The stars are at the beginning of the envelope phase. The artist's impression shows us a view from very close to a system in which two stars are sharing the same atmosphere. The atmosphere has been provided by the red giant star. The smaller star interacts with its new surroundings in a dramatic fashion, throwing gas from its poles and slowing down a ring of material at its equator. Danielle Futselaar is an art source.
Most stars live with a companion. Sometimes, two come so close that one can affect the other. When a team of astronomy led by the University of Technology, Sweden, used the telescope to study 15 unusual stars, they were surprised to find that they all recently underwent this phase. The discovery promises new insight on the sky's most dramatic phenomena, and on life, death and rebirth among the stars.
A team of scientists led by the University of Technology studied the stars in our galaxy using a giant telescope. All of the stars are double, and all have recently experienced a rare phase that is poorly understood, but is believed to lead to many other astronomy phenomena. Their results are in the journal Nature Astronomy.
The researchers hoped to find clues to their backstories by directing the antennas ofAlma towards each star and measuring light from different molecule close to each star. Nicknamed "water fountains", these stars were known to the astronomer because of their intense light from water.
The Alma telescope is located 5000 m above sea level in Chile and is ideal for looking through the clouds of dust and stars towards the stars.
We were curious about these stars because they seem to be blowing out quantities of dust and gas into space, some in the form of jets with speeds up to 1.8 million kilometers per hour. Theo Khouri, the first author of the new study, says that they thought they could find clues to how the jets were being created.
Stars are losing up to half their mass.
The scientists used the telescope to measure signatures of carbon monoxide in the light from the stars and compared them to signals from different atoms. CO2, carbon monoxide, is a favorite tool for astronomy and is easy to find in space.
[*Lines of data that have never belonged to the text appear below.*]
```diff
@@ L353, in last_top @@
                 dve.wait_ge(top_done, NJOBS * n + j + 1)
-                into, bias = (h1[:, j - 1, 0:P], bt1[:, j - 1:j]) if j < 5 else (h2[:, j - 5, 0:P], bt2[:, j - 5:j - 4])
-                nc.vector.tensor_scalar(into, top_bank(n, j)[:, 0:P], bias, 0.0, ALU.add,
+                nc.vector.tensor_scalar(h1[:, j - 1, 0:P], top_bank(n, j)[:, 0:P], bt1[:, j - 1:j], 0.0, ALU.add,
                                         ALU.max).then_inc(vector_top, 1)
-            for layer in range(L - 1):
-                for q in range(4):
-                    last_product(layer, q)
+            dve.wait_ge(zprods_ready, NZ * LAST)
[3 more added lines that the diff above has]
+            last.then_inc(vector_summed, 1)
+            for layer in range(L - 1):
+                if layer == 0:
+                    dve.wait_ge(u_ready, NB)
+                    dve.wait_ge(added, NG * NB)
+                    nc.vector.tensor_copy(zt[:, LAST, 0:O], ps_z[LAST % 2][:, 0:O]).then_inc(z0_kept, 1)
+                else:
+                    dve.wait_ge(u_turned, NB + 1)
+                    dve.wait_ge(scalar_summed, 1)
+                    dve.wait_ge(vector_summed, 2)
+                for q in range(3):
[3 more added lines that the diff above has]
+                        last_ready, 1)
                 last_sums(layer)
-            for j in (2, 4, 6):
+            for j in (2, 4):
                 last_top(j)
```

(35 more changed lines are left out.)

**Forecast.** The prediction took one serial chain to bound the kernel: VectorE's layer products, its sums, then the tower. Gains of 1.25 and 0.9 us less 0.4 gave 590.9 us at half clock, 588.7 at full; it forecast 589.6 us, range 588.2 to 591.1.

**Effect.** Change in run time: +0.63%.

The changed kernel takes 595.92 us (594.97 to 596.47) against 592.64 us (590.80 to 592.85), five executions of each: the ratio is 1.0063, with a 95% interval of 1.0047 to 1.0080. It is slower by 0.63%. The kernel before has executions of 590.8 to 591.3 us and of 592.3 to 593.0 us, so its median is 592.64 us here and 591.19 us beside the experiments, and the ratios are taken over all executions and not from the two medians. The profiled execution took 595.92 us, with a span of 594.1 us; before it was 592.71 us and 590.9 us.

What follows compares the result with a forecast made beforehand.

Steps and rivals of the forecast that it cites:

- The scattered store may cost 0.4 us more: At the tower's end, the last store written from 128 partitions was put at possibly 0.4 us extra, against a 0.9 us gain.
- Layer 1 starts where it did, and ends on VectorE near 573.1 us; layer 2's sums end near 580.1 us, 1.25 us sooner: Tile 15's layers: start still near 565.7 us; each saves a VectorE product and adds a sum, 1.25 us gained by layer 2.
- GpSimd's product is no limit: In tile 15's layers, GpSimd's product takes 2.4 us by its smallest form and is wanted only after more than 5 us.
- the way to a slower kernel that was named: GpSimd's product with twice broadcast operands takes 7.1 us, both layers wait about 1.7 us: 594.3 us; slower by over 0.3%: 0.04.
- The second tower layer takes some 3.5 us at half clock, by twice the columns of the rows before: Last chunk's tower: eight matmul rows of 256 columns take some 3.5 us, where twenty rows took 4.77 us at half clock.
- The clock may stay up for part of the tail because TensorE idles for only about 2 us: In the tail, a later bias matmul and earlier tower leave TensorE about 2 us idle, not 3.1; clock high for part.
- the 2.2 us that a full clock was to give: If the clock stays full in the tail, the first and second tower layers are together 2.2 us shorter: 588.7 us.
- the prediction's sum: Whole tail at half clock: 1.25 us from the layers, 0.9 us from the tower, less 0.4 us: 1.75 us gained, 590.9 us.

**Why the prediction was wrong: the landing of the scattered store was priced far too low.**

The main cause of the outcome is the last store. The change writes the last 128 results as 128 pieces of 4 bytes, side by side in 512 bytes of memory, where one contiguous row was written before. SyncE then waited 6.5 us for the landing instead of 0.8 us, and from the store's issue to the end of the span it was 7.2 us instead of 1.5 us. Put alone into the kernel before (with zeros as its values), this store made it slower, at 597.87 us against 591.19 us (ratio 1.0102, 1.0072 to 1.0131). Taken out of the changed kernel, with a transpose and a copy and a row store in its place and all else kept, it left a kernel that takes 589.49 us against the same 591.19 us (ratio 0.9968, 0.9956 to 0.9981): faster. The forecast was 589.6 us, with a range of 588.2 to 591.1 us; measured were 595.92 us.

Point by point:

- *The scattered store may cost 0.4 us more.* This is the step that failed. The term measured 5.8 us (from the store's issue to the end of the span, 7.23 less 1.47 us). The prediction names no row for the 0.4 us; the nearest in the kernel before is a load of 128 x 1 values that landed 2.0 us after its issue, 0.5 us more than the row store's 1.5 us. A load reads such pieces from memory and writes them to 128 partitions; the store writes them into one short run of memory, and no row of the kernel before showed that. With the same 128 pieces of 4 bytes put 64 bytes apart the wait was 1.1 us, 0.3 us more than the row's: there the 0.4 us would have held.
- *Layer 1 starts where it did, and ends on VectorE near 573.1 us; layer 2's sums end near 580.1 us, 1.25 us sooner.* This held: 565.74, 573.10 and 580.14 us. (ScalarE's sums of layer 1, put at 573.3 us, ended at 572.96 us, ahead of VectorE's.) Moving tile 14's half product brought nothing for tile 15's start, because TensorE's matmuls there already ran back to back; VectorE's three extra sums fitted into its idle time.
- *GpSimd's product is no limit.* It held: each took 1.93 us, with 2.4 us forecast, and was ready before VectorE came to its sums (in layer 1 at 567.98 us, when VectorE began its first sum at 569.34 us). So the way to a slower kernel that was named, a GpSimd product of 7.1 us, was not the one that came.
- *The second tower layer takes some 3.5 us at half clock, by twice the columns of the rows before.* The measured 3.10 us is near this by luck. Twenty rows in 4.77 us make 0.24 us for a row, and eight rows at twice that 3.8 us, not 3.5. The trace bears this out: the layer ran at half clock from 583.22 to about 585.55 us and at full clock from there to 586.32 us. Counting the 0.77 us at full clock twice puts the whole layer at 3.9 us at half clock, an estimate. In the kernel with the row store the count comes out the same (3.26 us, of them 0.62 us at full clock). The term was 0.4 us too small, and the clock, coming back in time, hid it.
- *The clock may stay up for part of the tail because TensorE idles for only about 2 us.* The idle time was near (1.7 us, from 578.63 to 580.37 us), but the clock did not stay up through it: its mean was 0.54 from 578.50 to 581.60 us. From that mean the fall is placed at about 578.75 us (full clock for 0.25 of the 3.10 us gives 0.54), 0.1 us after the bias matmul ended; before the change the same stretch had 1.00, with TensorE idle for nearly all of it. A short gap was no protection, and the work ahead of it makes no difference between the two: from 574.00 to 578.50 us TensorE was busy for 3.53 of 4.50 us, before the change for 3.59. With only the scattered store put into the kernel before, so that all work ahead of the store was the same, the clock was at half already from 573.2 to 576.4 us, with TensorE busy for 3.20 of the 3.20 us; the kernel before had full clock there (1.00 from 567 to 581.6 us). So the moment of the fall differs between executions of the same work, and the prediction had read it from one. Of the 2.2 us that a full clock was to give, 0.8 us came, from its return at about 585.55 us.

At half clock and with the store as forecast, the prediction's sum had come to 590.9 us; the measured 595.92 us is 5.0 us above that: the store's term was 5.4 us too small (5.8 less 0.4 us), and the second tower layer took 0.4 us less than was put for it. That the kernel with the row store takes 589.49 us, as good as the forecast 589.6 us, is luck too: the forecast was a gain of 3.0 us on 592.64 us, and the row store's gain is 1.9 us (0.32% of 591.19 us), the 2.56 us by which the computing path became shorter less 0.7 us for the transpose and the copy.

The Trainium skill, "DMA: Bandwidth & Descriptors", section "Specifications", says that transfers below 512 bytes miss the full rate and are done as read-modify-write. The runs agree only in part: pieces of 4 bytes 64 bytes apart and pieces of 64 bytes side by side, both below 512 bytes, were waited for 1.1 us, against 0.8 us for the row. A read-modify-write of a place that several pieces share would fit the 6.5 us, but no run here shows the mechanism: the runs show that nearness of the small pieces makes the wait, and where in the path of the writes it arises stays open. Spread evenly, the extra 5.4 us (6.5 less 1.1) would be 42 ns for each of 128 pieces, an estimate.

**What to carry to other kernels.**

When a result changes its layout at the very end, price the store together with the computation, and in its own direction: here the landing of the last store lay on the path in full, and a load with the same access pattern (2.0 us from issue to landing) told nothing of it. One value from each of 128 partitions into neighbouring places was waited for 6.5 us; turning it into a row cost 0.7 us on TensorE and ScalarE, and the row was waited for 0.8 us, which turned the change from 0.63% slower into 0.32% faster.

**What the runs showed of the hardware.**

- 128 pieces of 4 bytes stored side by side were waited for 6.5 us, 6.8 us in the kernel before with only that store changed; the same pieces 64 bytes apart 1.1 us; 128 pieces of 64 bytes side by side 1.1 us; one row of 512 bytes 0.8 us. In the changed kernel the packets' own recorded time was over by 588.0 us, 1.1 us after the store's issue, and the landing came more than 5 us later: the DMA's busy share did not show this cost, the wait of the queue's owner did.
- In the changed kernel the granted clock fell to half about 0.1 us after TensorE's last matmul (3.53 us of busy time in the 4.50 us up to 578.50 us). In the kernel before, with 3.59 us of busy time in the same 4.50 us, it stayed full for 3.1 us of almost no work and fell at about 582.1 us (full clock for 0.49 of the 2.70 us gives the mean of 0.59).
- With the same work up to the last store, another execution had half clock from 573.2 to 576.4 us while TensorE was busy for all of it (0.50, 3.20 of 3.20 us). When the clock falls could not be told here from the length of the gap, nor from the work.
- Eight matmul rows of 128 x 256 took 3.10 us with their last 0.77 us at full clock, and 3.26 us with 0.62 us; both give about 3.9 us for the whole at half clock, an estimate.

We were able to detect faint signals from several different molecule in the gas ejected by these stars thanks to the sensitivity ofAlma. "We saw details that we weren't expecting to see when we looked closely at the data."
The stars were blowing off their outer layers, but the proportions of the different oxygen atoms in the molecule indicated that they were in another respect.
The stars started their lives with the same mass as the Sun. They have ejected up to 50% of their mass in the last few hundred years. Something really dramatic must have happened to them.
The star system W43A is about 7000 light years away from Earth in the constellation Aquila, the Eagle. The double star at its center is too small to be resolved. The stars' interaction has changed their environment. The two jets that were ejected from the stars are seen in two contrasting colors. The clouds are shown in pink. ALMA, D. Tafoya, and others are credited.
A brief but intimate phase.
Why were small stars losing so much mass so quickly? The scientists concluded that the evidence pointed to one explanation. All of them had just been through a phase in which the two stars shared the same atmosphere, and one of them was completely embraced by the other.
The two stars are in a sort of cocoon. The common envelope phase lasts a few hundred years and is brief. "It's over in the blink of an eye," says team member Daniel Tafoya.
Most stars in a system are in a straight line. The stars share the same atmosphere. It can be a life-changing experience for a star, and may even lead to the stars merging completely.
Some of the sky's most spectacular phenomena can be traced back to this sort of intimate episode. Understanding how it happens could help answer some of the biggest questions about stars.
What happens when a supernova explodes? How do black holes get so close to each other? What makes the objects we call planetary nebulae? Astronomers have suspected for a long time that common envelopes are part of the answers to questions like these. He says that there is a new way of studying this phase.
Understanding the common envelope phase will allow scientists to study what will happen in the future when the Sun becomes a bigger, cooler star.
It will help us understand how that might happen, but it will also give me a more hopeful perspective. The potential for new life can be found in the dust and gas sent out into space by the stars when they embrace.
The team plan to keep an eye on the stars with other telescopes since they seem to be evolving. They hope to study how the stars form their jets with the future telescopes of the SKA Observatory. If there are any, they hope to find more.
The known water fountains could be the only systems of their kind in the whole of our universe. If that's true, these stars are the key to understanding the strangest, most wonderful and most important process that two stars can experience in their lives together.
Theo Khouri, Observational identification of a sample of recent common-envelope events, Nature Astronomy. There is a DOI titled: 10.1038/s41550-021-01528-4.
Nature Astronomy journal has information.
The news about secret embraces of stars was retrieved from thephys.org on December 16, 2011.